Ekam is a 2024 Indian Kannada-language anthology television series directed by Sumanth Bhat, Swaroop Elamon, Sanal Aman, Sankar Gangadharan, and Vivek Vinod. It was produced by Journeyman Films and presented by Paramvah Studios. It has an ensemble cast including Prakash Raj, Raj B. Shetty, Shine Shetty, Pallavi Kodagu, Basuma Kodagu, Arunima Minj, Babu Annur, and Ujwal U V.

== Cast ==

| Haaraata | Shoonya |
| Shine Shetty as Thomas; Pallavi Kodagu as Manjula; Prakash Thuminad as Mr. Kirikiri; | Basuma Kodagu as Guruva; |
| Dombaraata | Bhranti |
| Raj B. Shetty as Dhanaraja; | Arunima Minj as Khushi; |
| Swattu | Poorvachara |
| Suhan Shetty; Manasi Sudhir; | Prakash Raj; Ujwal UV; |
Asmite
Babu Annur;

== Episodes ==
The first season of the series has seven episodes. The first season of this series is titled Karavali after the coastal areas of Karnataka.

| Series | Episodes |  | Originally released |  |
|---|---|---|---|---|
| 1 | 7 |  | 13 July 2024 |  |

===Season 1 (2024)===

| No. | Title | Directed by | Written by | Original release date |
|---|---|---|---|---|
| 1 | "Haaraata (transl. Flight)" | Sankar Gangadharan, and Vivek Vinod | Satheesan Puthumana | 13 July 2024 |
| 2 | "Shoonya (transl. Void)" | Sumanth Bhat | Sumanth Bhat & Shashikanth Shetty | 13 July 2024 |
| 3 | "Dombaraata (transl. Masquerad)" | Sumanth Bhat | Sumanth Bhat | 13 July 2024 |
| 4 | "Bhranti (transl. Delusion)" | Sumanth Bhat | Sumanth Bhat | 13 July 2024 |
| 5 | "Swattu (transl. Legacy)" | Sumanth Bhat | Sumanth Bhat & Satyajit Rout | 13 July 2024 |
| 6 | "Poorvachara (transl. Tradition)" | Sanal Aman and Swaroop Elamon | Satheesan Puthumana | 13 July 2024 |
| 7 | "Asmite (transl. Identity)" | Swaroop Elamon and Sanal Aman | Satheesan Puthumana | 13 July 2024 |

== Production ==
The project began around January 2020. The series was shot in the coastal area of Udupi. The final cut of the series was completed in October 2021. The makers approached major streaming platforms to release the series, but they rejected the series. Later, the production companies decided to release the series on their own website.

== Release ==
The series was completed in 2021 but didn't get a chance to be released through major streaming platforms, so the production company Journeyman Films, along with Rakshith Shetty's Paramvah Studios, announced that they will release the series on its own exclusive website called www.ekamtheseries.com. The series premiered on 13 July 2024, on the website.

== Reception ==
Swaroop Kodur of The News Minute gave it three-and-a-half out of five stars and wrote, "Ekam is unhurried — each of the seven stories takes us to a very specific time and place in Udupi, with not more than a character or two in focus." A Sharadhaa of The New Indian Express gave it three out of five stars and wrote, "Its leisurely pacing, with 25-minute-long episodes, mirrors the slowness of coastal life and yet it still offers in-depth storytelling."

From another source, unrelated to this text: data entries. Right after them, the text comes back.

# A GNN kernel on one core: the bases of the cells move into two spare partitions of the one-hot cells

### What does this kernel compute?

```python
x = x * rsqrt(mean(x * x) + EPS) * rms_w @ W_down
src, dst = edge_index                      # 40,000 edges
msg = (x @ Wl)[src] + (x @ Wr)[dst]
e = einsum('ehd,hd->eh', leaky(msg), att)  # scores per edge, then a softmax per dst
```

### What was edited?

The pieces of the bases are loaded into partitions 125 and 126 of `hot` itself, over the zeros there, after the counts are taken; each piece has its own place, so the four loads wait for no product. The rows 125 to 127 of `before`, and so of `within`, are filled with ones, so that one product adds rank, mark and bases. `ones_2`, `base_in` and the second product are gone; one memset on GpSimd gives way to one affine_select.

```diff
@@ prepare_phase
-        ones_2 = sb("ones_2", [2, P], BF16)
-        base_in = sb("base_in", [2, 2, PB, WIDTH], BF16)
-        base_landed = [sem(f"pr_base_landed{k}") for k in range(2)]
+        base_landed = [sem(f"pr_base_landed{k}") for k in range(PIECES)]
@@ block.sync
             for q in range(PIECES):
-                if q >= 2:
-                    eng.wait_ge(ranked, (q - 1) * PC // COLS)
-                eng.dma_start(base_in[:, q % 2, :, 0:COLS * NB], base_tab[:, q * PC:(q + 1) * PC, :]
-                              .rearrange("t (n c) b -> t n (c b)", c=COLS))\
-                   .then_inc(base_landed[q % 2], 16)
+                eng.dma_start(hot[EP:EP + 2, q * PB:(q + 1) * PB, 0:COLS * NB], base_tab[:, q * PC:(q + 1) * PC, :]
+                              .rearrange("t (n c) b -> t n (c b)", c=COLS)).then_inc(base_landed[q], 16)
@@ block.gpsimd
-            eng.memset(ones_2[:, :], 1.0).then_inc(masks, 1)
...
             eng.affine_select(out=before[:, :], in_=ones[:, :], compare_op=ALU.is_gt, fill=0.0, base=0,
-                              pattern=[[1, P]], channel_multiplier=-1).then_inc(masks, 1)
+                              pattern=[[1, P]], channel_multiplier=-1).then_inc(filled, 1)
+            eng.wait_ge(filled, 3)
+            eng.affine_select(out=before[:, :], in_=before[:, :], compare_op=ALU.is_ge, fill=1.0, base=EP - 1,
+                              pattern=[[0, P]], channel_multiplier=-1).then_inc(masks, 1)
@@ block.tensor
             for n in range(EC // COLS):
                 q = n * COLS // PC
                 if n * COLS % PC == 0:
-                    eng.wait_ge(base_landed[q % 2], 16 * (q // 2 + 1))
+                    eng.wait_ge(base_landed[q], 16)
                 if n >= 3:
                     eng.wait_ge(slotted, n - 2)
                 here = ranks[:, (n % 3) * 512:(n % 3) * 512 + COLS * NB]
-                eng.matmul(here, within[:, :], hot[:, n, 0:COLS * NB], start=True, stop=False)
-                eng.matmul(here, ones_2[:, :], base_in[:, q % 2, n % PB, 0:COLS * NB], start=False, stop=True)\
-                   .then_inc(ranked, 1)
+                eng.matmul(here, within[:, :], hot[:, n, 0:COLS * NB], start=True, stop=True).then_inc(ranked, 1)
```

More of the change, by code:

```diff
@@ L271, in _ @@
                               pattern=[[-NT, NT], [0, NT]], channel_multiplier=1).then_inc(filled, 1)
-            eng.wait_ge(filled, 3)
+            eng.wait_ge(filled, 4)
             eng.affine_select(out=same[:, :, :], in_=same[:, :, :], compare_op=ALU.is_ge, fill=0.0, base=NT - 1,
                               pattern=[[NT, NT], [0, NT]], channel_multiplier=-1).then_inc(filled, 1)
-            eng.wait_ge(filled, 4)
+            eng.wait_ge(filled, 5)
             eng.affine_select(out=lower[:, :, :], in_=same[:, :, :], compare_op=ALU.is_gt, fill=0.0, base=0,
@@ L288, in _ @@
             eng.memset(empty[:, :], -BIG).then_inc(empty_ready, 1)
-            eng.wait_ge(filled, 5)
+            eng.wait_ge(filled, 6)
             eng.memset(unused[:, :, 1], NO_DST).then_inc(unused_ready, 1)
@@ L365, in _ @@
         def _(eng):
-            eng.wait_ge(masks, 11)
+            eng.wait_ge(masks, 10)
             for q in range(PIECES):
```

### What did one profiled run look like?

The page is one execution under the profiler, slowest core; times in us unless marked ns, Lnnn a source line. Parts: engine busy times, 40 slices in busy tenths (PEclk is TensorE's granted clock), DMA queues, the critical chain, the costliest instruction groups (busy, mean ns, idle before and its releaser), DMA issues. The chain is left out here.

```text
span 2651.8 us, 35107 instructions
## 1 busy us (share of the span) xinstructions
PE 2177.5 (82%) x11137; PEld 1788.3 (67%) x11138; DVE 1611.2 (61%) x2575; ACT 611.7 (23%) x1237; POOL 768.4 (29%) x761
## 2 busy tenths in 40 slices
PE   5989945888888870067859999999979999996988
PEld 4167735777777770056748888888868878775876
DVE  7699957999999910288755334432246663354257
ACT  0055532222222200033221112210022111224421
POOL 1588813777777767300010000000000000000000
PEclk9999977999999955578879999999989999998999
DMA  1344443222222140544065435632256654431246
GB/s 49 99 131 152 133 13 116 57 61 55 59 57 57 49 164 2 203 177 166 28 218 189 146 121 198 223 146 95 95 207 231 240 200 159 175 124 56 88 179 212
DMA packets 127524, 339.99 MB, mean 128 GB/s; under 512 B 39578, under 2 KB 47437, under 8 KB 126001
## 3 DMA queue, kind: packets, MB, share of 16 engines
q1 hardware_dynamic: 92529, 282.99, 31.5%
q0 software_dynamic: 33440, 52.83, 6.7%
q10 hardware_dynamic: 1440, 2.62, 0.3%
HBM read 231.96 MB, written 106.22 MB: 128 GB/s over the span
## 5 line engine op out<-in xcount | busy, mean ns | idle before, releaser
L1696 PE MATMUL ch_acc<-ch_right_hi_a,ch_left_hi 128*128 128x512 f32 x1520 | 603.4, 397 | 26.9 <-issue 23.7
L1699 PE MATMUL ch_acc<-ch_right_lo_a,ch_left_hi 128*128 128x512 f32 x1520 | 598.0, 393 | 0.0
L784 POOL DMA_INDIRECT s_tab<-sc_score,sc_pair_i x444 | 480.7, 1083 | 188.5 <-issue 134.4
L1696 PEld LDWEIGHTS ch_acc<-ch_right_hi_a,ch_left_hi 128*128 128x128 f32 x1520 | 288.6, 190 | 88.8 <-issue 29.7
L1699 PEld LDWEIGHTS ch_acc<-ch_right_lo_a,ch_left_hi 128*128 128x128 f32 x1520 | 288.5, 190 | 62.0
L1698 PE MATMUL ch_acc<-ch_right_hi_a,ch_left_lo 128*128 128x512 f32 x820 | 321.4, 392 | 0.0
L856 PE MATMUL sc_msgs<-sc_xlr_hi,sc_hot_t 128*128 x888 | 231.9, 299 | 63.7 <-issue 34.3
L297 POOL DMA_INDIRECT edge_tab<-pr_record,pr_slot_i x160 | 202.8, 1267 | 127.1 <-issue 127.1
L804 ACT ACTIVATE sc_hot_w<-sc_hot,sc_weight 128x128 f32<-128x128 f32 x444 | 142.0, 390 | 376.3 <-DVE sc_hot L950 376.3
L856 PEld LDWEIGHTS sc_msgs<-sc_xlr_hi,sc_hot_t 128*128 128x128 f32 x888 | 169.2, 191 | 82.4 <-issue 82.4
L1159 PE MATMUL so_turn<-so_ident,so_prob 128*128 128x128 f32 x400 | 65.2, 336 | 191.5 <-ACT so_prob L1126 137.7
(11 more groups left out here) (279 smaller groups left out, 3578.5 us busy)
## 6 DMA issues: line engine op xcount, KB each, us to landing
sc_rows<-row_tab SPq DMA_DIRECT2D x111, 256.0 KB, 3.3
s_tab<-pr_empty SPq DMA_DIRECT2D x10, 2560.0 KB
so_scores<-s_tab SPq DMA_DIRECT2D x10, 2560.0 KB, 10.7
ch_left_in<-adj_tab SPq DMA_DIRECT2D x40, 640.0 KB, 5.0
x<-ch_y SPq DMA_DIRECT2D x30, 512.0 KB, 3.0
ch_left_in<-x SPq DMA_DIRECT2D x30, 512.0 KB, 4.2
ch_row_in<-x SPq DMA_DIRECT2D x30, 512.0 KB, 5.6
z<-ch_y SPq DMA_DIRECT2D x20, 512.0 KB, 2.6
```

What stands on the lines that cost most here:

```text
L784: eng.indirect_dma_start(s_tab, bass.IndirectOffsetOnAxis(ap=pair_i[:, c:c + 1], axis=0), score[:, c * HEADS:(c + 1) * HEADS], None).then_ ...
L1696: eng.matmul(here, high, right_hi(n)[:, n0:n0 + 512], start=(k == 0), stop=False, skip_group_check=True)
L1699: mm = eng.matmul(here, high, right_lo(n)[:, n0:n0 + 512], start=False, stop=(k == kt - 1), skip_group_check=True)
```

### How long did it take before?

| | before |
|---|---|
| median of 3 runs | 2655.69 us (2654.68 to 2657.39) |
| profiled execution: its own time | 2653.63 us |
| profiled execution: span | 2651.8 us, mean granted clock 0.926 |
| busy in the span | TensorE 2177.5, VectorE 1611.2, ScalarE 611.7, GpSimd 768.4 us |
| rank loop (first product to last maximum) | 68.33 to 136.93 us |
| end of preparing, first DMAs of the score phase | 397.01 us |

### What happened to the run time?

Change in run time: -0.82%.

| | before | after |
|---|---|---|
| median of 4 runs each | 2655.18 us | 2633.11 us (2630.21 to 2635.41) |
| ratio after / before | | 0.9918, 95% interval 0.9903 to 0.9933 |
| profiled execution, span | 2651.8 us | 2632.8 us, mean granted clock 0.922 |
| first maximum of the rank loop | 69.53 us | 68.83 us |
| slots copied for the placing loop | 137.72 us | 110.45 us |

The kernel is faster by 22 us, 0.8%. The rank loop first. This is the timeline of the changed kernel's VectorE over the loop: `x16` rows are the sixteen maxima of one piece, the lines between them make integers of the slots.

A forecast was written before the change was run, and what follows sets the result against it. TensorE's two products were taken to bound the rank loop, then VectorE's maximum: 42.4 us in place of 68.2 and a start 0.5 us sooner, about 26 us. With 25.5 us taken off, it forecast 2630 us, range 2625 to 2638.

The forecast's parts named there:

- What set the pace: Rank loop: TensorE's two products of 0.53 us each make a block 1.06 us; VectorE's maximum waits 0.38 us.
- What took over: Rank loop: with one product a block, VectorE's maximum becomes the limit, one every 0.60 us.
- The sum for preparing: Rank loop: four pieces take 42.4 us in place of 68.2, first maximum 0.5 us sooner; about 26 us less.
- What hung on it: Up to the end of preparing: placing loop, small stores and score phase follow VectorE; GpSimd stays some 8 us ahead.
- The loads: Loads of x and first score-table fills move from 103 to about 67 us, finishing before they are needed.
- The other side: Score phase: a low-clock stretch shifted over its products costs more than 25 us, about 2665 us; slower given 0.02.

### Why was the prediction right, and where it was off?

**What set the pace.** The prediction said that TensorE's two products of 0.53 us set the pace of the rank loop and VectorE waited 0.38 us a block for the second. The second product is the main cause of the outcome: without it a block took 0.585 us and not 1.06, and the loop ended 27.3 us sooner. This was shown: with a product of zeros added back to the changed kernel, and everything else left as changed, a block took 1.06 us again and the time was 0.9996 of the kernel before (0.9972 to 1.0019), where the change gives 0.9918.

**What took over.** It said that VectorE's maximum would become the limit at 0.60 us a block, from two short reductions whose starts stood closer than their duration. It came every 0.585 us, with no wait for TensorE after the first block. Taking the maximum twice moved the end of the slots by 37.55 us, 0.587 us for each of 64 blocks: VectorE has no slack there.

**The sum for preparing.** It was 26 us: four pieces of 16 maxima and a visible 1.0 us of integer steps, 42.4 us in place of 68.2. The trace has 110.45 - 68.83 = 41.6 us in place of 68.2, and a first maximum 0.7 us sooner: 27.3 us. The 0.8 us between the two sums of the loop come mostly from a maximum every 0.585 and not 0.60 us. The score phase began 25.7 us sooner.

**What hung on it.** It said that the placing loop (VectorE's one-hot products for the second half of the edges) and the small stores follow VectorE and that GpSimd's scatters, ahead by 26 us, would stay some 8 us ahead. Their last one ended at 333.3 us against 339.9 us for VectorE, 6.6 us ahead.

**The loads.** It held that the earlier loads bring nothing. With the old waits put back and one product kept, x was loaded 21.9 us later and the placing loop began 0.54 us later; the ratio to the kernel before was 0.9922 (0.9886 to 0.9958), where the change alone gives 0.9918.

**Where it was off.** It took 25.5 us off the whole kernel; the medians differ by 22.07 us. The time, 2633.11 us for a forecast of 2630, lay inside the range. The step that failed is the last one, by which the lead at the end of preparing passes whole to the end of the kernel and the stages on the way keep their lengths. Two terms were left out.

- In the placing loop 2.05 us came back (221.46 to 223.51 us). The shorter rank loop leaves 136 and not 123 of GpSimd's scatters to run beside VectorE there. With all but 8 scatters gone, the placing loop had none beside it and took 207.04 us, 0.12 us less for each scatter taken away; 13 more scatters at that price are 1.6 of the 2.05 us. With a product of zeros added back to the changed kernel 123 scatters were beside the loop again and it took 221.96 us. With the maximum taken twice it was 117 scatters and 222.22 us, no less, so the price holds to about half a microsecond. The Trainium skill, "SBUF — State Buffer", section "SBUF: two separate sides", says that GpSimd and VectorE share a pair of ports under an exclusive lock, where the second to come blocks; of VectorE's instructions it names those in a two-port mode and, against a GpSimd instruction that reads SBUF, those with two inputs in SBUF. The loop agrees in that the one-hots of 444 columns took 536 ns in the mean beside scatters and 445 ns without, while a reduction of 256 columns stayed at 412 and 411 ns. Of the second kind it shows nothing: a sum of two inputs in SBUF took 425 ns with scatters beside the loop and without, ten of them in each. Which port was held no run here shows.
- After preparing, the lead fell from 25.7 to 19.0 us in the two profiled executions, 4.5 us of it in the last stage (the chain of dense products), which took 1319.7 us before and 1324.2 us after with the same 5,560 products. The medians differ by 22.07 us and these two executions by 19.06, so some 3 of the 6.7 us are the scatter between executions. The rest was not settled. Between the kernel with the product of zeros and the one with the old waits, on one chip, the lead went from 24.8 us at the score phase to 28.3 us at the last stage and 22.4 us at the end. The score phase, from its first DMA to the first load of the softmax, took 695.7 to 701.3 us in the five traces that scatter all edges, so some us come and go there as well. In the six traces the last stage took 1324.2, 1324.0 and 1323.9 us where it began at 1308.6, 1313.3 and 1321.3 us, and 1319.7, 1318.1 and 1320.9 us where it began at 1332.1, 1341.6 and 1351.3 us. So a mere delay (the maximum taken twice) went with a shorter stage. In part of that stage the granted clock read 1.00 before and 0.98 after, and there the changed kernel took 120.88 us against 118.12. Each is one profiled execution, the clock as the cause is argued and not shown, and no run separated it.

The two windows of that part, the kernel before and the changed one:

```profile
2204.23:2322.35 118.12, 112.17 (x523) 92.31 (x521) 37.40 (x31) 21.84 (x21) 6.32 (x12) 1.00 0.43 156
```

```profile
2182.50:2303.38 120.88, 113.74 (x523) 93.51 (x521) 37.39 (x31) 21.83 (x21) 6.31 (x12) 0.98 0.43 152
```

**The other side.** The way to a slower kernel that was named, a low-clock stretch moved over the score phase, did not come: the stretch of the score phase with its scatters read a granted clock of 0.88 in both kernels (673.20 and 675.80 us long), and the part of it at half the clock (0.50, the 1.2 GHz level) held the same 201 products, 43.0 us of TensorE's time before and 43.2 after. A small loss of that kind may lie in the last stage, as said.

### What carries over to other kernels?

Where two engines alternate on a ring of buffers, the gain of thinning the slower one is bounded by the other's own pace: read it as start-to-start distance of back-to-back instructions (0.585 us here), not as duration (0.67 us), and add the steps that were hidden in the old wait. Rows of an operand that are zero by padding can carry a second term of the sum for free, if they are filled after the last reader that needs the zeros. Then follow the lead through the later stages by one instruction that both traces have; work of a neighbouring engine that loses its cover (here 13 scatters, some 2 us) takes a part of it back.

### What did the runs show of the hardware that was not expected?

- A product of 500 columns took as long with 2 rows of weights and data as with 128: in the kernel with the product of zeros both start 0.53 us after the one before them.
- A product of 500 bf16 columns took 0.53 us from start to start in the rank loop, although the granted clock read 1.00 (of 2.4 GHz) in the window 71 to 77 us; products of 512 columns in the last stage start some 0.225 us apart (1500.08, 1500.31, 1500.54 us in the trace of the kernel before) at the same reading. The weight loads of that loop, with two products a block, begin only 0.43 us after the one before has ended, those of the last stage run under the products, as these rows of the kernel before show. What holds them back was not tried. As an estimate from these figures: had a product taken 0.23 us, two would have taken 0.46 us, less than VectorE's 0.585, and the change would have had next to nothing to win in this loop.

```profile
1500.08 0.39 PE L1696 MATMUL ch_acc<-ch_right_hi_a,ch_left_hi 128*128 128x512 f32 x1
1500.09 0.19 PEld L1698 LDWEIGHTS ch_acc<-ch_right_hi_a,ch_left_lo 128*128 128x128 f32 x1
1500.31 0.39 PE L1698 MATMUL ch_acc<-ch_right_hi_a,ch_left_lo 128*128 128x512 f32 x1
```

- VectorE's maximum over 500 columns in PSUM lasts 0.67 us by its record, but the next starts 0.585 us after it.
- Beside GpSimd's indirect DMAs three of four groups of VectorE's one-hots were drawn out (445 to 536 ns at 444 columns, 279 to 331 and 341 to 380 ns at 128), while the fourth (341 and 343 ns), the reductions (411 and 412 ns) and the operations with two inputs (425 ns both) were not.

Pranati A S of Deccan Herald gave it three out of five stars and wrote, "The series features distinct flavours of Dakshina Kannada — bhootaradhane, fishmongers shouting bangude, bhootai, meen curry, the dialect and the landscapes." Sridevi S of The Times of India gave it three-and-a-half out of five stars and wrote, "A bouquet of unrelated stories also offers the audience a chance to skip, swap the episodes depending on their preferences. Some hits and some misses, but definitely unmissable, Ekam, meaning One, is a breath of fresh air in the webseries market."

Latha Srinivasan of Hindustan Times gave the series a positive review and wrote, "The seven episodes cover all genres from drama to comic satire, but Ekam definitely needed more diversity in terms of its directors and writers." Nalme Nachiyar of The Hindu wrote that "Ekam attempts to bring seven disjointed stories to life by experimenting with genre and language."